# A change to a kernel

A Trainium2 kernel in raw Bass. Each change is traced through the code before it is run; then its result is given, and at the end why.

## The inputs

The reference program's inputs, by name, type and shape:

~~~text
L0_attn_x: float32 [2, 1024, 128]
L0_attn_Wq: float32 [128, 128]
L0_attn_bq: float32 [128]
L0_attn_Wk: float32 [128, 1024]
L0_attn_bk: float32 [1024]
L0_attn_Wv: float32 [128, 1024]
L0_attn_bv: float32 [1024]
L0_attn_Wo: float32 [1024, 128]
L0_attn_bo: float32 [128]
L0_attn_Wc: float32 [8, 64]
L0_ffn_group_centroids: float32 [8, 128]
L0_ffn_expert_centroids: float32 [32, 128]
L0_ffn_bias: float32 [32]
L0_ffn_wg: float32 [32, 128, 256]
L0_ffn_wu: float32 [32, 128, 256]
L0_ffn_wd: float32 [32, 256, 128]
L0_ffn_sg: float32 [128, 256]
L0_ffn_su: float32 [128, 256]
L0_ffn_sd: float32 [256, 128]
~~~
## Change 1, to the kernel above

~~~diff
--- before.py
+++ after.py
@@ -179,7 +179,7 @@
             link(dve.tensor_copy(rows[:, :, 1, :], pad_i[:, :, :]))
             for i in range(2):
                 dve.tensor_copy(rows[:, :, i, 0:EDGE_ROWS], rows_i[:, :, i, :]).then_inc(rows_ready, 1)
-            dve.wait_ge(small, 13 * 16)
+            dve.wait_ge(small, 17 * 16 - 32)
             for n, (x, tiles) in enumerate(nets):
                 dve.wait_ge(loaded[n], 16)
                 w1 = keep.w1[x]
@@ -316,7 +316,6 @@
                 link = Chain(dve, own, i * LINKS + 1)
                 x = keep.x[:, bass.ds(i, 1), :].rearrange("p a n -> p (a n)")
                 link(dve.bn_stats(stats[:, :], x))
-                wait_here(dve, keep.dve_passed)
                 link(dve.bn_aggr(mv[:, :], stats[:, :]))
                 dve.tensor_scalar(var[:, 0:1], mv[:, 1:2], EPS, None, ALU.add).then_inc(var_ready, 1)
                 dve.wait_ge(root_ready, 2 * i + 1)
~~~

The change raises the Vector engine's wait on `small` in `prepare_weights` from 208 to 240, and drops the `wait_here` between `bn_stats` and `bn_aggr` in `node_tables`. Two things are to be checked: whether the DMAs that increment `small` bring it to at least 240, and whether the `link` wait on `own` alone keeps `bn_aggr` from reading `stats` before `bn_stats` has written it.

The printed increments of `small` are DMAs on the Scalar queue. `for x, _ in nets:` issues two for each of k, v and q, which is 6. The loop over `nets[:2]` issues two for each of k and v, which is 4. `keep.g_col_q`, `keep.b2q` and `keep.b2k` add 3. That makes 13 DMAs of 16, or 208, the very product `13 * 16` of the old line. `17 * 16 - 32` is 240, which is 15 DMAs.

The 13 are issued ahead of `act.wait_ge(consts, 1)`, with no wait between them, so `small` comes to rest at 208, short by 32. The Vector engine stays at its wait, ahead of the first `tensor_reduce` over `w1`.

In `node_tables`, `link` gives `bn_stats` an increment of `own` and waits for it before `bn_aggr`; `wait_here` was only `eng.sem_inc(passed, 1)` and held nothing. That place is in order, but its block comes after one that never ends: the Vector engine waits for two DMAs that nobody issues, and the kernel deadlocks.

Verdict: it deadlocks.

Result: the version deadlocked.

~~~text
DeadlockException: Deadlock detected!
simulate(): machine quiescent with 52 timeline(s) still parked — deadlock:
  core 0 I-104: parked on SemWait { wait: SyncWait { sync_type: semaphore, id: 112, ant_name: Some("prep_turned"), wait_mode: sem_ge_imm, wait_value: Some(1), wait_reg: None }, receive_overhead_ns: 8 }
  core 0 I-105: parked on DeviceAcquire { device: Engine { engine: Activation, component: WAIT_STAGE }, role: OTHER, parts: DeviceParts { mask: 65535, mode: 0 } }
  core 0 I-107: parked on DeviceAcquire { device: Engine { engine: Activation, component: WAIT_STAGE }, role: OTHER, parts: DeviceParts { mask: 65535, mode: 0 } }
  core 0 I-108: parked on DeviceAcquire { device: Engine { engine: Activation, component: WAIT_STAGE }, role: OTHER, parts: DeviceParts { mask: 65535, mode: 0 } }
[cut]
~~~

■ Description of the task ■
Please output the lines of the listing above that fall in the stretch from the one with "L0_ffn_wu: float32 [32, 128, 256]" through the one with "w1 = keep.w1[x]", exactly and only those.

■ Result for this task ■
L0_ffn_wu: float32 [32, 128, 256]
L0_ffn_wd: float32 [32, 256, 128]
L0_ffn_sg: float32 [128, 256]
L0_ffn_su: float32 [128, 256]
L0_ffn_sd: float32 [256, 128]
~~~
## Change 1, to the kernel above

~~~diff
--- before.py
+++ after.py
@@ -179,7 +179,7 @@
             link(dve.tensor_copy(rows[:, :, 1, :], pad_i[:, :, :]))
             for i in range(2):
                 dve.tensor_copy(rows[:, :, i, 0:EDGE_ROWS], rows_i[:, :, i, :]).then_inc(rows_ready, 1)
-            dve.wait_ge(small, 13 * 16)
+            dve.wait_ge(small, 17 * 16 - 32)
             for n, (x, tiles) in enumerate(nets):
                 dve.wait_ge(loaded[n], 16)
                 w1 = keep.w1[x]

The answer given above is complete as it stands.